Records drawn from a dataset
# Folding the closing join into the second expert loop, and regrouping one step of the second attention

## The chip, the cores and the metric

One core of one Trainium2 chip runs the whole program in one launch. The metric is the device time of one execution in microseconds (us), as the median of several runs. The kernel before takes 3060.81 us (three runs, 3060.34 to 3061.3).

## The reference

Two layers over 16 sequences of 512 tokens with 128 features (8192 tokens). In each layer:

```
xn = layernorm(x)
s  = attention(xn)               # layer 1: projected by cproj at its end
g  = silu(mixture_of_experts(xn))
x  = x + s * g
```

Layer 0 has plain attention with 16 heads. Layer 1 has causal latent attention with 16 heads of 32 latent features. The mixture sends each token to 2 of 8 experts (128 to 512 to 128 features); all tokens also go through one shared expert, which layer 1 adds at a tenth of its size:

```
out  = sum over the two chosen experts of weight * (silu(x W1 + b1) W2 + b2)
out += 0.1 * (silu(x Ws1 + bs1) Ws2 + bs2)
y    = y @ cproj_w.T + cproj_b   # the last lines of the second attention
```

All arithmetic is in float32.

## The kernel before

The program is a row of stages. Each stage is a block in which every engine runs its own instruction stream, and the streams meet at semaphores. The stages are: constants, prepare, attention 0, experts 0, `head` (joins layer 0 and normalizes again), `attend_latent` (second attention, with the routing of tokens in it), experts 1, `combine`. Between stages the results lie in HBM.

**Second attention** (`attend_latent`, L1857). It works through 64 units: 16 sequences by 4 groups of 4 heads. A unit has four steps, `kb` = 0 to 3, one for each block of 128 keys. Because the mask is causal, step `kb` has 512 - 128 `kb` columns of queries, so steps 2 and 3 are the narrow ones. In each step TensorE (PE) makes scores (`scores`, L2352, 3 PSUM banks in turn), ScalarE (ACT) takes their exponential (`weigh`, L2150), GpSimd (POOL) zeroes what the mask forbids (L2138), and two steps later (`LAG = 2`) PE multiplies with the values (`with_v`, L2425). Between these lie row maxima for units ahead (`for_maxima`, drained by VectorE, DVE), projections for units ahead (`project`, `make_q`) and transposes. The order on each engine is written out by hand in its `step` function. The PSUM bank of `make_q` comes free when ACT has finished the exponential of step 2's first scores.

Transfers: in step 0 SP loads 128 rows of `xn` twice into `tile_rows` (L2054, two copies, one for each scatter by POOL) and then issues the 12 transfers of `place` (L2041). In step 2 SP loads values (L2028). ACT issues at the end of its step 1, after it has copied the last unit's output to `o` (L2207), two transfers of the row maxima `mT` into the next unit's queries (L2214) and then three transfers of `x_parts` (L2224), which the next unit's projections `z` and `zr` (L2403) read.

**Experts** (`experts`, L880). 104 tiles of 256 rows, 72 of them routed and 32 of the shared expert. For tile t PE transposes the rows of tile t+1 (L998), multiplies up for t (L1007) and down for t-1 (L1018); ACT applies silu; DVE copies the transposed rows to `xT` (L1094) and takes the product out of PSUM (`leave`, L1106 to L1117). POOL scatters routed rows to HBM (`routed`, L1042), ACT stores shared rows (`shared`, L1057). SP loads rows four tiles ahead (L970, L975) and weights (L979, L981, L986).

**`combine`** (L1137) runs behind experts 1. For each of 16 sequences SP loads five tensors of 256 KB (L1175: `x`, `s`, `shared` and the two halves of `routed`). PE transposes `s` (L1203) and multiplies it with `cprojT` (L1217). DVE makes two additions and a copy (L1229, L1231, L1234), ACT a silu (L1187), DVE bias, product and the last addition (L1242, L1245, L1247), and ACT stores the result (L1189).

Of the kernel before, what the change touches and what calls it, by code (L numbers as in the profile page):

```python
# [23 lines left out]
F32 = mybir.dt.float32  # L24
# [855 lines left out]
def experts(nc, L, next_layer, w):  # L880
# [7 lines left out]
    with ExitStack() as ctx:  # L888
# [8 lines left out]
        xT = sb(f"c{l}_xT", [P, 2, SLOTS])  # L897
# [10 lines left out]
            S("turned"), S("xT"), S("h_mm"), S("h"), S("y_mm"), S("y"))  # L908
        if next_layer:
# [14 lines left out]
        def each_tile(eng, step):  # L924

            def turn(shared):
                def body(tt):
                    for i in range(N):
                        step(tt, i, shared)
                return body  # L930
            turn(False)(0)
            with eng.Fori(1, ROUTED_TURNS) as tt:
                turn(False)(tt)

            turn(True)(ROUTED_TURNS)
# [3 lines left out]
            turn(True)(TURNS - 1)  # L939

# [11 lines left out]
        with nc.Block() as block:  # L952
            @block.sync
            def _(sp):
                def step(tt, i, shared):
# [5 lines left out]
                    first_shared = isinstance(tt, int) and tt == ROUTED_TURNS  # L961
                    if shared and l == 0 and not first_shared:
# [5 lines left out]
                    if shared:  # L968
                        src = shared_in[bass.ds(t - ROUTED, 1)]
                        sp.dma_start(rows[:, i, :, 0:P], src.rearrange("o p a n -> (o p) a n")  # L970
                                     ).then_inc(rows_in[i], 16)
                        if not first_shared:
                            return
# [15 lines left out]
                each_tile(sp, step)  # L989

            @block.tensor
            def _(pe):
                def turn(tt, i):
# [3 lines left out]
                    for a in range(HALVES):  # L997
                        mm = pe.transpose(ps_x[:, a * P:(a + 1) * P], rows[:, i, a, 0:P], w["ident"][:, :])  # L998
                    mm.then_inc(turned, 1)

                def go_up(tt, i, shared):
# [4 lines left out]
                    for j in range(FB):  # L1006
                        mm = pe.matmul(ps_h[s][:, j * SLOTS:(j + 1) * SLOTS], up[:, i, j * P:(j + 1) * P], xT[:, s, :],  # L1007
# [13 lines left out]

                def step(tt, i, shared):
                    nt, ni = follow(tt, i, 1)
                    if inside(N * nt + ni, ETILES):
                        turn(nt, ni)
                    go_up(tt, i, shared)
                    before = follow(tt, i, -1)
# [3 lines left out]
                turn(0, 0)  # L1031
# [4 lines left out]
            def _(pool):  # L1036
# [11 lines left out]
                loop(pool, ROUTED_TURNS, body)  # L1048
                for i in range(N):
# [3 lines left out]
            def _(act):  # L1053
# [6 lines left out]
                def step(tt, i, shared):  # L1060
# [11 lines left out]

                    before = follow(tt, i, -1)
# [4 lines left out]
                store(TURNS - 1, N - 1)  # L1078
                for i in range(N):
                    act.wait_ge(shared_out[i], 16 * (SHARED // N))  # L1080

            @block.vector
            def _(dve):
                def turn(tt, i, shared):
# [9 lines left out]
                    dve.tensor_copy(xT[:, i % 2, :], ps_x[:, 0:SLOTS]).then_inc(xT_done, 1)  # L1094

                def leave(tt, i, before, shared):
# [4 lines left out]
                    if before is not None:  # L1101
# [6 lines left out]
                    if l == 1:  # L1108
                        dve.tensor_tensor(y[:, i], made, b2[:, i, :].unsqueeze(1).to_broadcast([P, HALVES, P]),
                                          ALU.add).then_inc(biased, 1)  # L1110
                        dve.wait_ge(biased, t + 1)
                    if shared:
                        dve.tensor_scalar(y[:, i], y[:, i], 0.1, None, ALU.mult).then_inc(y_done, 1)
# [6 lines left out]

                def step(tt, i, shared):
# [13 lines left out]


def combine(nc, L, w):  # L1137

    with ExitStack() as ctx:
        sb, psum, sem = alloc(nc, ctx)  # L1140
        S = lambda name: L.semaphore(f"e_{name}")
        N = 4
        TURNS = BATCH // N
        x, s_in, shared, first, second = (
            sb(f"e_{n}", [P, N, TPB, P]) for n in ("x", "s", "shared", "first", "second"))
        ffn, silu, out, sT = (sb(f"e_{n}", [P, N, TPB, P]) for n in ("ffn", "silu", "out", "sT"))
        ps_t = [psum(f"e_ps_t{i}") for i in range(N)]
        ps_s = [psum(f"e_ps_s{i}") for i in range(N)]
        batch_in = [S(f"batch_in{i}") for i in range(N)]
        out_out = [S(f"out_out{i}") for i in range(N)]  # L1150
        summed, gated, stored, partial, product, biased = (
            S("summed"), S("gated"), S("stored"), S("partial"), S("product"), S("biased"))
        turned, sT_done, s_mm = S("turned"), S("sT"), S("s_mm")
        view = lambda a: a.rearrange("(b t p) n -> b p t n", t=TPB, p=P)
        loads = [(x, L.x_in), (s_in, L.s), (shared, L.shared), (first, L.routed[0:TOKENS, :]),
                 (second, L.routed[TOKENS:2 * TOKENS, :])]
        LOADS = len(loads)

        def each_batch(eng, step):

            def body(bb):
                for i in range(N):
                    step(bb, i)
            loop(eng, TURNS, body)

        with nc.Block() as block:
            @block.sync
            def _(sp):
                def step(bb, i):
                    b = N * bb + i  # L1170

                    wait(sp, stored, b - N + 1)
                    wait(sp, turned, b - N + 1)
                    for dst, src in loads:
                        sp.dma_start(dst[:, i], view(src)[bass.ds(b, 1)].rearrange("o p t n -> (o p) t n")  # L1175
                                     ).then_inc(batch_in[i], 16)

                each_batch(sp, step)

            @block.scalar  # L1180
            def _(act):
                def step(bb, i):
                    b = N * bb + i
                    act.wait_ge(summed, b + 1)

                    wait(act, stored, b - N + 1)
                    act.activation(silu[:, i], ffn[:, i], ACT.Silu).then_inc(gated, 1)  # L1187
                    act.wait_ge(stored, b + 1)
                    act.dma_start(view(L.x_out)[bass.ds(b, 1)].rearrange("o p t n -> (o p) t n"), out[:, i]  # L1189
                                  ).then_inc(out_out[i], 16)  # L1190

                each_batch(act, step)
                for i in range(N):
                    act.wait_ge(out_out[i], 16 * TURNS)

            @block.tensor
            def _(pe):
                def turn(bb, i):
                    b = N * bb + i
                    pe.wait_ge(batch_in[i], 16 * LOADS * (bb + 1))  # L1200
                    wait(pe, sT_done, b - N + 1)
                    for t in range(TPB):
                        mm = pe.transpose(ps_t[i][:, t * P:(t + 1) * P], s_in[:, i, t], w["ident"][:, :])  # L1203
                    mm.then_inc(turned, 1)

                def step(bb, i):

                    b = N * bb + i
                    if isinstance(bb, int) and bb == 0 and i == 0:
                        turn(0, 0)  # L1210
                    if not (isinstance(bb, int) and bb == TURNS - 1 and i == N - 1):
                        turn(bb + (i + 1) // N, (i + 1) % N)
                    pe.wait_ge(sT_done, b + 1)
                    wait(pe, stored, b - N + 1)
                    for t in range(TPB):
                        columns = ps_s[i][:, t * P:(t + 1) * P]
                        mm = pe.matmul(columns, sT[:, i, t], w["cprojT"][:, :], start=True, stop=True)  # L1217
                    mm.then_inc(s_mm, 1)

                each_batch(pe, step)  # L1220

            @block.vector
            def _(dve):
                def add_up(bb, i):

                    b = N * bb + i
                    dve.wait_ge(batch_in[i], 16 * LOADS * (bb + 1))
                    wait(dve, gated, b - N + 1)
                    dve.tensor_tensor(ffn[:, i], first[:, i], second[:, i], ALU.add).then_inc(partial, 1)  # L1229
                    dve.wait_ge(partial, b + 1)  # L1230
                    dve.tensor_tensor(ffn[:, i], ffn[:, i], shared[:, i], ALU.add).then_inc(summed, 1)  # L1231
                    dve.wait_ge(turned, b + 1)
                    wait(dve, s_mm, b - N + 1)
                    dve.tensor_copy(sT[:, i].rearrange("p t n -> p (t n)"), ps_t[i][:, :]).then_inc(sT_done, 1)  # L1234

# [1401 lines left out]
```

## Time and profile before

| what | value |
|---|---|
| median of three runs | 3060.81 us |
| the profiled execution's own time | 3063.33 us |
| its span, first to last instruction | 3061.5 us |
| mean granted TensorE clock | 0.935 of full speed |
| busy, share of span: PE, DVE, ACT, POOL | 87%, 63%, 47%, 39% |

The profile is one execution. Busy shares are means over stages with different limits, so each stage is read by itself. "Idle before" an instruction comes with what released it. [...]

Task instructions
Copy out the lines of the data where the string "body" occurs.

Reply
                def body(tt):
                return body  # L930
                loop(pool, ROUTED_TURNS, body)  # L1048
            def body(bb):
            loop(eng, TURNS, body)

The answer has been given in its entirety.